Battagram (بټګرام) is a city and Union Council of Battagram District in Khyber Pakhtunkhwa Province of Pakistan. It is located at 34°41'N 73°1'E and has an altitude of 1038 metres (3408 feet).

==Climate==
With a mild and generally warm and temperate climate, Battagram features a humid subtropical climate (Cfa) under the Köppen climate classification. The average temperature in Battagram is 18.5 °C, while the annual precipitation averages 1427 mm.

June is the hottest month of the year with an average temperature of 27.9 °C. The coldest month, January, has an average temperature of 7.6 °C.

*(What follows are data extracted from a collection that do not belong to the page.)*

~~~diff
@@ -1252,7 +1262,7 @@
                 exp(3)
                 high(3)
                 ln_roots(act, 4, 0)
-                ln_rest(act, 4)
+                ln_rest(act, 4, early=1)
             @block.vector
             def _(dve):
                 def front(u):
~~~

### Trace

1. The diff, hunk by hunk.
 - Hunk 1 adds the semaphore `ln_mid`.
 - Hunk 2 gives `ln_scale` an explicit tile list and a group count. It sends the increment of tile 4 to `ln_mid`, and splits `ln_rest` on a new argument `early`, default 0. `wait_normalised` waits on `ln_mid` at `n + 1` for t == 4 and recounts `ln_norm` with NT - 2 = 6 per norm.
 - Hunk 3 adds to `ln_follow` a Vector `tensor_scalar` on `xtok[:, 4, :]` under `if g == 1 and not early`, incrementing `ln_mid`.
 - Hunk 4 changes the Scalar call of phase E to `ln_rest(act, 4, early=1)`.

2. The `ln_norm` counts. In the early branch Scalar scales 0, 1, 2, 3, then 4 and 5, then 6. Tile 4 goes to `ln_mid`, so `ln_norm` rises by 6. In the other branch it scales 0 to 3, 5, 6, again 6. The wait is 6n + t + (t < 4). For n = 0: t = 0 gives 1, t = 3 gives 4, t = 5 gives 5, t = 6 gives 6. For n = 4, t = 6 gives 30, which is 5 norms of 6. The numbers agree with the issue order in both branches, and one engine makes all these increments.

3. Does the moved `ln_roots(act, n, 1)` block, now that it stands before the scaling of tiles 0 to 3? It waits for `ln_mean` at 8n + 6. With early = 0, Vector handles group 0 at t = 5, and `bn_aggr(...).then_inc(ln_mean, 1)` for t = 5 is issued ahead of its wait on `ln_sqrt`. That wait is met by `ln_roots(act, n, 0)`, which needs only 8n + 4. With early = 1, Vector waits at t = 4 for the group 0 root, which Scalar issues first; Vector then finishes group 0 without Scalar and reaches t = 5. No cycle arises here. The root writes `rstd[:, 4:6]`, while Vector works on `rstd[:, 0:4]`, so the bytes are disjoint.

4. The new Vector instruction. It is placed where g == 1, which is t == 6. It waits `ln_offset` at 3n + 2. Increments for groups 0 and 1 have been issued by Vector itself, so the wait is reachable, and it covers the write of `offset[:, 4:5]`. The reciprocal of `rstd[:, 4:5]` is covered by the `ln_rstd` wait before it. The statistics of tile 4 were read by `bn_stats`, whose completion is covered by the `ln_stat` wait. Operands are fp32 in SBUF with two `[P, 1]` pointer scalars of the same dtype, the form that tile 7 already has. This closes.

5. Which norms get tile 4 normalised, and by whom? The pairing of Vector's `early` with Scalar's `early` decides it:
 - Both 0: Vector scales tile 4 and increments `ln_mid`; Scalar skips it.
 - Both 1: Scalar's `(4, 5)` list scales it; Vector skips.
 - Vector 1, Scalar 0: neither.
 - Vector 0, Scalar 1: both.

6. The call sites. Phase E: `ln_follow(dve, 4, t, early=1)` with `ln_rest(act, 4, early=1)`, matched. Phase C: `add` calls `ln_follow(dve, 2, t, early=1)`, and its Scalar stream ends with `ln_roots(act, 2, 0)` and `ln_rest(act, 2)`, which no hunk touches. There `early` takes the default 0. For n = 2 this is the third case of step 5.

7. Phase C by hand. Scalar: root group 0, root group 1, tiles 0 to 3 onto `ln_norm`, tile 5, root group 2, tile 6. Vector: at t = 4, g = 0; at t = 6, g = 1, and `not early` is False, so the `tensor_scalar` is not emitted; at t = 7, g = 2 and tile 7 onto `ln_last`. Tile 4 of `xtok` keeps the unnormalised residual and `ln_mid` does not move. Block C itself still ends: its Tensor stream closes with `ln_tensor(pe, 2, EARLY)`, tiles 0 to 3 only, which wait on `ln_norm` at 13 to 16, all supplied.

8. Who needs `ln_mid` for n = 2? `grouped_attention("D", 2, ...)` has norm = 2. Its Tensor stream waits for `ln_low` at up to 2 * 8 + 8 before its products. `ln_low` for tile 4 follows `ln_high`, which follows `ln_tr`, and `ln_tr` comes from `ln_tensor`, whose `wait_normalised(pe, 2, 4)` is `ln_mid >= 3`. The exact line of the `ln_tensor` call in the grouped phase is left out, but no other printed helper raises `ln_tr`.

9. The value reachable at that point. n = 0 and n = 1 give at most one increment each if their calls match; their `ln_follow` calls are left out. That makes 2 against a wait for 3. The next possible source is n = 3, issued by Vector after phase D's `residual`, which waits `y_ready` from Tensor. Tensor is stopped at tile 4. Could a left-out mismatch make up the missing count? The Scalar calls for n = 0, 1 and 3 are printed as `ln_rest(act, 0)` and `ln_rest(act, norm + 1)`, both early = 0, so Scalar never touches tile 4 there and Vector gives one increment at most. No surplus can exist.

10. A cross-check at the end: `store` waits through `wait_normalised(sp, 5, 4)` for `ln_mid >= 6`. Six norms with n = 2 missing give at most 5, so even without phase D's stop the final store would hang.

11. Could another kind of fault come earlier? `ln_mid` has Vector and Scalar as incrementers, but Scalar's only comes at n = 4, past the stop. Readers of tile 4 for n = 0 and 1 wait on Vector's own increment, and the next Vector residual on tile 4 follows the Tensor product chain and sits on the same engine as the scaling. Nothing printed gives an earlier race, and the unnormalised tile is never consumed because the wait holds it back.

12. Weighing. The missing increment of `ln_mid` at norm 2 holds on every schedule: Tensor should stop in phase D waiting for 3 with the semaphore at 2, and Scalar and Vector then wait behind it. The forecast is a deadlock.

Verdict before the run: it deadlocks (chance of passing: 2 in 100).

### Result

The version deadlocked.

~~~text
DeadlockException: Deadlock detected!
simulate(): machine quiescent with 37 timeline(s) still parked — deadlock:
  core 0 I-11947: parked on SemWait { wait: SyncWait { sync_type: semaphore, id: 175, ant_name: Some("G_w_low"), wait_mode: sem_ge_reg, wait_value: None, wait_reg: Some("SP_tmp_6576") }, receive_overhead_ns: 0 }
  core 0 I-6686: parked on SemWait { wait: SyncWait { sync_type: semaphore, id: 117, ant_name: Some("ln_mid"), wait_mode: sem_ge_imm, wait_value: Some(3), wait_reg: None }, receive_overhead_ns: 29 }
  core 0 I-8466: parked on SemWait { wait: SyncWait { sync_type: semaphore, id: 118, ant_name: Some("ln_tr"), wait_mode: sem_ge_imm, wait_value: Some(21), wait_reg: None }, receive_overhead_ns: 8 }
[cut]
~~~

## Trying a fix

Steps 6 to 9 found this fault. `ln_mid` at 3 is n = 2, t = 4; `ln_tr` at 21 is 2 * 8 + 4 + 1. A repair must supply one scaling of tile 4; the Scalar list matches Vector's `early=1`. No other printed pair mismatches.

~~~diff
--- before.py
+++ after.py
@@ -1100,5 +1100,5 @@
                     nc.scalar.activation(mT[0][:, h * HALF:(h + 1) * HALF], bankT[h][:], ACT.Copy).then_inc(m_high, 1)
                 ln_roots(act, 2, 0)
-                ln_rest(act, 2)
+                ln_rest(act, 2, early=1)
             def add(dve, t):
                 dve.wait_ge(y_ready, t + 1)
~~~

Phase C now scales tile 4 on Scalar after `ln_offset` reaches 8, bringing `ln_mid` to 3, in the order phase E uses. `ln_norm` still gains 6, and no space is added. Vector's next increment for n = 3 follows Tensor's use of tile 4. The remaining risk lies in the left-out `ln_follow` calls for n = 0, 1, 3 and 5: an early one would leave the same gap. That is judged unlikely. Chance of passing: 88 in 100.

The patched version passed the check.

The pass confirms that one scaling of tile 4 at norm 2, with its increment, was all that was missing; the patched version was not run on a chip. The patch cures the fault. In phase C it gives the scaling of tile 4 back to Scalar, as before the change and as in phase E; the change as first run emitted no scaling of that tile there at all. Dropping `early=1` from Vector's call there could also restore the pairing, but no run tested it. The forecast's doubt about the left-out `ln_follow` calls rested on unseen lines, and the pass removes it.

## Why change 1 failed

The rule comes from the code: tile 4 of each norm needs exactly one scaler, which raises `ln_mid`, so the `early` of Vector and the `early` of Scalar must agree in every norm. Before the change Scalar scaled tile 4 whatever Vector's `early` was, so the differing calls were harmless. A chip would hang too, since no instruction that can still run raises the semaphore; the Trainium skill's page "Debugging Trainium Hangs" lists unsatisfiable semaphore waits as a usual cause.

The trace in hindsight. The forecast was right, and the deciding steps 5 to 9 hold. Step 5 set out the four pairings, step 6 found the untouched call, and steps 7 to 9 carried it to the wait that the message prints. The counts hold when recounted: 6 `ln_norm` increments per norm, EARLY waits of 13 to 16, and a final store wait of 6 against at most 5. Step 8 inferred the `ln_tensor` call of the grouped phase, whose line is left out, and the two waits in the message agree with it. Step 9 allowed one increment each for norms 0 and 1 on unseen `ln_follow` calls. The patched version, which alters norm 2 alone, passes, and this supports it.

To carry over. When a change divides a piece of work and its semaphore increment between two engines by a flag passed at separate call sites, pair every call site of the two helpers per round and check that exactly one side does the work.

Climate data for Battagram
| Month | Jan | Feb | Mar | Apr | May | Jun | Jul | Aug | Sep | Oct | Nov | Dec | Year |
| Mean daily maximum °C (°F) | 12.8 (55.0) | 14.8 (58.6) | 19.6 (67.3) | 24.6 (76.3) | 30.0 (86.0) | 35.1 (95.2) | 33.3 (91.9) | 31.5 (88.7) | 30.6 (87.1) | 27.0 (80.6) | 21.6 (70.9) | 15.2 (59.4) | 24.7 (76.4) |
| Daily mean °C (°F) | 7.6 (45.7) | 9.4 (48.9) | 13.8 (56.8) | 18.5 (65.3) | 23.1 (73.6) | 27.9 (82.2) | 27.2 (81.0) | 26.0 (78.8) | 24.4 (75.9) | 19.8 (67.6) | 14.7 (58.5) | 9.5 (49.1) | 18.5 (65.3) |
| Mean daily minimum °C (°F) | 2.4 (36.3) | 4.1 (39.4) | 8.0 (46.4) | 12.4 (54.3) | 16.3 (61.3) | 20.8 (69.4) | 21.2 (70.2) | 20.5 (68.9) | 17.8 (64.0) | 12.7 (54.9) | 7.8 (46.0) | 3.8 (38.8) | 12.3 (54.2) |
| Average precipitation mm (inches) | 128 (5.0) | 205 (8.1) | 231 (9.1) | 148 (5.8) | 71 (2.8) | 51 (2.0) | 192 (7.6) | 163 (6.4) | 61 (2.4) | 39 (1.5) | 57 (2.2) | 81 (3.2) | 1,427 (56.1) |
| Average precipitation days | 7 | 9 | 10 | 9 | 8 | 7 | 17 | 16 | 7 | 4 | 4 | 5 | 103 |
Source: Climate-Data.org

==Education ==

| Schools of Battagram | Location | Colleges of Battagram | Location |
| Government Centennial Model High School, Battagram | near DHQ Hospital Battagram | Government Degree College, Battagram | Opposite Karakoram Highway (KKH N35), Chappargram. |
| Young Muslim Public School and College, Battagram | Boys Branch located near Police Station, Ajmera. | Sir Sayed institute of learning (SILM) school and College, Battagram | Boys Branch located near jahil mord , Girls Branch located near Wapda Office, Battagram | Young Muslim Public School & College, Battagram | Boys Branch located near Police Station, Battagram. Girls Branch located near Wapda Office, Battagram |
| Al Syed Garden Public School and College, Battagram | Near Vagon Adda, Ajmera | Sir Syed Institute of Learning & Motivation, Battagram | Near Sub-Jail Battagram |
| Al-Ezzah Academy, Battagram | Karakoram highway, near Tamai road, Ajmera | Zahid Public High School & College, Battagram | Banya Road, Kuzabanda Mira |
| The Rising Star Public School, Battagram | N/A | Sky Hawk International Public School & College, Battagram | Near PSO Petrol Pump, Battagram. |
| Pace Institute of I.T Battagram | Oppt. TMA Office, near Ajmera Road, United Market Battagram |  |  |

The schools are being built with the help of several NGOs and foreign funds to improve the literacy rate of the people.

==2005 earthquake==

Battagram was among the areas affected by the earthquake of 8 October 2005, where more than 4,500 people were killed and approximately 35,000 were injured.

==Administration==
Battagram District is divided into two tehsils, the proper Battagram and Allai (which are Banna, Bateela, Batkul, Biari, Jambera, Pashto, Rashang and Sakargah). Proper Battagram main city is a tehsil and district headquarters and is also one of 20 Union Councils of the District of Battagram.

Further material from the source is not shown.